Don't Stop

Composers: Mick Jagger & Keith Richards
Recording date: May-June 2002
Recording location: Guillaume Tell Studios, Suresnes, Paris, France
Producer: Don Was & The Glimmer Twins      Chief engineer: Ed Cherney
Mixer: Bob Clearmountain            Performed onstage: 2002-03

Probable line-up:

Drums: Charlie Watts
Bass: Darryl Jones
Acoustic guitars: Mick Jagger & Keith Richards
Electric guitars: Keith Richards, Mick Jagger & Ron Wood (incl. solos)
Vocals: Mick Jagger
Keyboards: Chuck Leavell
Tambourine: Blondie Chaplin
Handclaps: ----
 

The way you bit my lip and you drew first blood
It warmed my cold, cold heart
And you wrote your name right on my back
Boy, your nails were sharp

Don't stop
Honey, don't stop
Don't stop
Beg you, don't stop

Well I love your screams of passion
In the long, hot summer night
But you pepper me with poison darts
And twisted in your knife

But don't stop
Honey, don't stop
Don't stop
Beg you, don't stop

Well the only thing I ask of you
Is to hand me back some pride
Don't you dump me on some dusty street
And hang me out to dry

Ah don't stop
Honey, don't stop
Baby, don't stop
Baby, don't stop

Ah honey
 
Well I'm losing you, I know your heart is miles away
There's a whisper there where once there was a storm
And all that's left is that image that I've filed away
And some memories have tattered as they've torn

Ah don't stop
Don't stop, huh
Beg you, don't stop
Honey, baby, don't stop

Honey, honey

Don't stop
Baby, don't stop
Beg you, don't stop
Come on, honey, don't stop

Well baby

Don't stop
Beg you, beg you, don't stop
Ah honey, don't stop, stop
Don't you stop

I know I've got you
Some picture that I've filed away
Ah ah ah ah ah ah ah ah ah ah ah ah
Ah ah ah ah ah ah ah

Ah honey, don't stop
I beg you, don't you stop

 
 

TrackTalk

For me, doing a solo album or a Stones album is all the same, with one proviso: that when I'm writing for the Rolling Stones I don't mind if the song sounds like the ones the Stones do, whereas if I'm writing, but not recording, with the Rolling Stones, I don't want the song to contain too many of the clichés that one associates with the Rolling Stones, so I try quite hard to avoid them.
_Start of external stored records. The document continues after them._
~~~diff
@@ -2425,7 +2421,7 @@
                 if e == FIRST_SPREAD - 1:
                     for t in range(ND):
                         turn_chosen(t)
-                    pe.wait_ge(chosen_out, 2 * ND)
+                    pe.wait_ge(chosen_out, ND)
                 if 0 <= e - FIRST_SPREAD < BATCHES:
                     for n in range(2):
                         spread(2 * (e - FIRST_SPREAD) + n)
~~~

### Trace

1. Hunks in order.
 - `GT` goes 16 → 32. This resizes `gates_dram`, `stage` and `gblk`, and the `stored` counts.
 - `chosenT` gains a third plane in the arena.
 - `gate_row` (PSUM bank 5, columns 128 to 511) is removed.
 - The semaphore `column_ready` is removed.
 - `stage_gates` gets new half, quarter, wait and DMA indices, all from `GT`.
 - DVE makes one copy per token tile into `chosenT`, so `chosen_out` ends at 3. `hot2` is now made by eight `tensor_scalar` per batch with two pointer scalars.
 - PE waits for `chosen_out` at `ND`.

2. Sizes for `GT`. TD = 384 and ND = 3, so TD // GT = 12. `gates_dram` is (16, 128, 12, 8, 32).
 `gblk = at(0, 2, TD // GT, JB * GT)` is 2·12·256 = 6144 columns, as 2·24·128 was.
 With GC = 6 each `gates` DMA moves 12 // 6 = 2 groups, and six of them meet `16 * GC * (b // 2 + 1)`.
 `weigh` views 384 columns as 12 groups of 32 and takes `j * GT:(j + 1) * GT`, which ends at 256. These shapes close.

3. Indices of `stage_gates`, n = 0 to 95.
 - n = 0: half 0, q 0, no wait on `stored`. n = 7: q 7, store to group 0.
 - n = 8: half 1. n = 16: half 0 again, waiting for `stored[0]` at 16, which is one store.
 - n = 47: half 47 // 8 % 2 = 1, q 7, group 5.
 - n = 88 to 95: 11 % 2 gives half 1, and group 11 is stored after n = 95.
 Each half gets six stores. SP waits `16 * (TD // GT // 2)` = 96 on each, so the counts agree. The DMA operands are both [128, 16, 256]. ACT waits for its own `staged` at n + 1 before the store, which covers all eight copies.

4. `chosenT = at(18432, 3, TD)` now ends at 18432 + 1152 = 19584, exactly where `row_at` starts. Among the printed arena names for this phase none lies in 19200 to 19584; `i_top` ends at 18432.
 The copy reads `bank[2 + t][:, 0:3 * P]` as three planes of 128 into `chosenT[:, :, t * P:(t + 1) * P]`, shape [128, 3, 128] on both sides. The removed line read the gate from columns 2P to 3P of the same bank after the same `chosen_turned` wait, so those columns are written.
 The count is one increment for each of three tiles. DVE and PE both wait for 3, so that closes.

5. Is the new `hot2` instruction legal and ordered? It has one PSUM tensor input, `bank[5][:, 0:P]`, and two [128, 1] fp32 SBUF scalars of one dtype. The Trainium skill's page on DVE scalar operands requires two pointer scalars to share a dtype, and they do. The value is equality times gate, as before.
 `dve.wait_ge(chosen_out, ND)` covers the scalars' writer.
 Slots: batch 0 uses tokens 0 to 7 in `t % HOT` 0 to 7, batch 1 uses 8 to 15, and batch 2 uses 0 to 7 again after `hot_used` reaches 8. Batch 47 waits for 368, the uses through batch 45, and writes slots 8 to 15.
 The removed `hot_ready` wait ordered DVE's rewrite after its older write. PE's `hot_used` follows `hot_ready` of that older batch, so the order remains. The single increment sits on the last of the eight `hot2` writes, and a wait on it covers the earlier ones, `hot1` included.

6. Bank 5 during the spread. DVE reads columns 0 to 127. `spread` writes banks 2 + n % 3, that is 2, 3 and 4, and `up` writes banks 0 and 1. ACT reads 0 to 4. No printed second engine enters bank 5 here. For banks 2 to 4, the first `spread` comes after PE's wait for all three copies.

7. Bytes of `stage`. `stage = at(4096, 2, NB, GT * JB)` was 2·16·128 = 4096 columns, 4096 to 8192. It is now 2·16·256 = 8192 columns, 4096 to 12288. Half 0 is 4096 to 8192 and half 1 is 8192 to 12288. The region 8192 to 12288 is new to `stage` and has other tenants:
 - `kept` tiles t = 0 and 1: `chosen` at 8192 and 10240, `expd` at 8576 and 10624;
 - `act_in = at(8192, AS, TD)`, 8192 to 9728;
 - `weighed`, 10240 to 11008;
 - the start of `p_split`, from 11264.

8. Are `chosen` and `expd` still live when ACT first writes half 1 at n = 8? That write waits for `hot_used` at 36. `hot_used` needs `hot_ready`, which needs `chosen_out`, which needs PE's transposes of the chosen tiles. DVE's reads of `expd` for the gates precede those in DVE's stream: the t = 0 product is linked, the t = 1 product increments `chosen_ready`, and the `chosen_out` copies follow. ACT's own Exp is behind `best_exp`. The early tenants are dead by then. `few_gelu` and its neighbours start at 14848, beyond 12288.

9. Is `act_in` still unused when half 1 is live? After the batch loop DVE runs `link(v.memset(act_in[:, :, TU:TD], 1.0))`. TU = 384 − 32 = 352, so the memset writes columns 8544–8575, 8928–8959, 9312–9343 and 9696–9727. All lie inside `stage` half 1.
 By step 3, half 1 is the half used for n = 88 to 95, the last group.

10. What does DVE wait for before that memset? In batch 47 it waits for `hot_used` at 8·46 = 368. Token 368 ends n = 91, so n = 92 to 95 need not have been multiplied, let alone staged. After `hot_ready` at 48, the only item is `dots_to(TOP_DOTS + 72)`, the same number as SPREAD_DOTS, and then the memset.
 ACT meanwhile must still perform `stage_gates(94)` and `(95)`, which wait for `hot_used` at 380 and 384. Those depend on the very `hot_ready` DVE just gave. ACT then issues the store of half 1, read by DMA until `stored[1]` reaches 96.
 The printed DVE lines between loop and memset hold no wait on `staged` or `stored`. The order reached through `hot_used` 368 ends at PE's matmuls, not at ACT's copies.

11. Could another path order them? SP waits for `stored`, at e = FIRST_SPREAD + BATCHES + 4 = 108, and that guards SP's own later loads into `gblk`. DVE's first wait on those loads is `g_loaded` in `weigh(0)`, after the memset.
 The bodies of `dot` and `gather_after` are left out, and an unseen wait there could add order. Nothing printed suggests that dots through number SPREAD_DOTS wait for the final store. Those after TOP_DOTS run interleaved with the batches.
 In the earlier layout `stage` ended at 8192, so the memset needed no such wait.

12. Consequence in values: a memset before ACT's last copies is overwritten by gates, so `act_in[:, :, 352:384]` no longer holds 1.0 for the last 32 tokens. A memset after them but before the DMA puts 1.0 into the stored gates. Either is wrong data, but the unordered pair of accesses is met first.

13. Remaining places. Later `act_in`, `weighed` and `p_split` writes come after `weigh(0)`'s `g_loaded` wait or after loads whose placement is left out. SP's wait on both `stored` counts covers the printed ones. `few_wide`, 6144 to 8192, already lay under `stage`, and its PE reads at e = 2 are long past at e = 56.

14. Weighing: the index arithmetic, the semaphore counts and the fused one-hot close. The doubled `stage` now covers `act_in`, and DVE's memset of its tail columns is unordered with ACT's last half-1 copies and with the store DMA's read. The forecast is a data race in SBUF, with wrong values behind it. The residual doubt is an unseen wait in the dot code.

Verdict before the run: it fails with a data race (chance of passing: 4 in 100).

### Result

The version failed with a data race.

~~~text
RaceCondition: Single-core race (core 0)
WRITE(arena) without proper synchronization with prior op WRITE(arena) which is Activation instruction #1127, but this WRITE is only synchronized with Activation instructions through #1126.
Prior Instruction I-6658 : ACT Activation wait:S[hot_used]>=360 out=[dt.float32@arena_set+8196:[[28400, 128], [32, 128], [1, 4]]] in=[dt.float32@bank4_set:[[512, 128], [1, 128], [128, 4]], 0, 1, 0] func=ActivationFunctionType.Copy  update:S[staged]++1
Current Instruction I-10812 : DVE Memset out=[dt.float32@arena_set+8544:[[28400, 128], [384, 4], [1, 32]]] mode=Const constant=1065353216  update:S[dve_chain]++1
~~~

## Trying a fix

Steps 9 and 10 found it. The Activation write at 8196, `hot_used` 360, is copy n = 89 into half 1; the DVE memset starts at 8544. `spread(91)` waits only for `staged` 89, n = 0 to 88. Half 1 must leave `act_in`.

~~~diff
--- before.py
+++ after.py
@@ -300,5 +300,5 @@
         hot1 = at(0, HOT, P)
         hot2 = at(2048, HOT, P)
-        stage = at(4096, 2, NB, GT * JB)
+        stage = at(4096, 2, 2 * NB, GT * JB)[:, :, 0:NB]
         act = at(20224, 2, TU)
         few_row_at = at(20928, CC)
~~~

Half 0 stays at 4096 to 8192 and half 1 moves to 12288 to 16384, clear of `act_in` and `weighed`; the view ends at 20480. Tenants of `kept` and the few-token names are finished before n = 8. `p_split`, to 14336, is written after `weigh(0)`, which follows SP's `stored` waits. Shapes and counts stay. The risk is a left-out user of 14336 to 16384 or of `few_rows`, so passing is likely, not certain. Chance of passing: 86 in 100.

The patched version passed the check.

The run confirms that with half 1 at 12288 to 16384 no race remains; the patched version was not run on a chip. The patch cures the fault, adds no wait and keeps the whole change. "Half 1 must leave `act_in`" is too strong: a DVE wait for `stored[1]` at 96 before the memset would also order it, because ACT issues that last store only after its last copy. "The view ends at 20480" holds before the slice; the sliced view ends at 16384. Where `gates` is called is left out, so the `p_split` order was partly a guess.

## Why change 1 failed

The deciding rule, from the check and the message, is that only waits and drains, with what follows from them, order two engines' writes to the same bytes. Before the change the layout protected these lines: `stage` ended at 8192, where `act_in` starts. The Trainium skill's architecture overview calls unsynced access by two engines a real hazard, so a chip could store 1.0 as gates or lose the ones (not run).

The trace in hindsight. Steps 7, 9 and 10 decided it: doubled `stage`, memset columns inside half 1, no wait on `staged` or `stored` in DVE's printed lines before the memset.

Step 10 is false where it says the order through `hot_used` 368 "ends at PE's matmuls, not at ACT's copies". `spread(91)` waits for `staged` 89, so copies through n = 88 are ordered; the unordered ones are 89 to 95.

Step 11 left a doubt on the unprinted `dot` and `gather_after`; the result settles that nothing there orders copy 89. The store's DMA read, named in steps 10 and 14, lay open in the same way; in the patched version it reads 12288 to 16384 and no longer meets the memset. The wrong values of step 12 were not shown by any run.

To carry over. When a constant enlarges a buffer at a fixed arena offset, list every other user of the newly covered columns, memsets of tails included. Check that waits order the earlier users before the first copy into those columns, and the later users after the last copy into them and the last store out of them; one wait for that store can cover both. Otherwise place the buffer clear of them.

Before the release of Forty Licks, I wrote Don't Stop in the same period that I was writing the songs for my solo album, and I just put it to one side and said to myself, This sounds very much like the Rolling Stones to me. It might be very useful in the coming months, but I'll leave it for now and I won't record it because I think it's going to be better for the Stones.

- Mick Jagger, 2003


It's basically all Mick. He had the song when we got to Paris to record. It was a matter of me finding the guitar licks to go behind the song, rather than it just chugging along. We don't see a lot of each other - I live in America, he lives in England. So when we get together, we see what ideas each has got: I'm stuck on the bridge. Well, I have this bit that might work. A lot of what Mick and I do is fixing and touching up, writing the song in bits, assembling it on the spot. In Don't Stop, my job was the fairy dust.

- Keith Richards, 2002


(It's) kind of a stock Mick riff. It's quite a simple song. Mick had the words and the phrasing, which was good, and Keith and I were kind of, All right, we'll give it a try. It ended up sounding like another Start Me Up, out of that stable.

- Ron Wood, October 2002


Don't Stop is a classic Mick song. I could see that Mick had designed it to come across well in large venues, a Start Me Up-style crowd song, with a simple kind of message and a straightforward sructure. Because Mick is playing guitar, there isn't so much room for Keith, but he did manage to find a way of stabbing away at it, so that he was semi-happy with the result. I took on the stronger guitar part, because I was covering for Keith and also delivering what Mick was expecting from the way he had written the song: he wanted a trademark Woody guitar solo.

- Ron Wood, 2003


Don't Stop is the single-y one.

- Mick Jagger, 2002


Don't Stop is probably not as good a song as something like Satisfaction, but as long as it fits in the show it works. What is interesting is that unlike those songs from the 1960s, it will never, in our lifetime, get played as much and acquire the patina of age. But a lot of the songs that we play live were not important songs when they came out... (A) tune like Don't Stop might - or might not - one day acquire the same patina. What is certain is that if you don't play a song onstage, it will never have a chance to be anything.

- Mick Jagger, 2003


I can probably live without Don't Stop, although I enjoyed playing it - it's a pretty little thing and you can sizzle it off, but there's not much substance to it.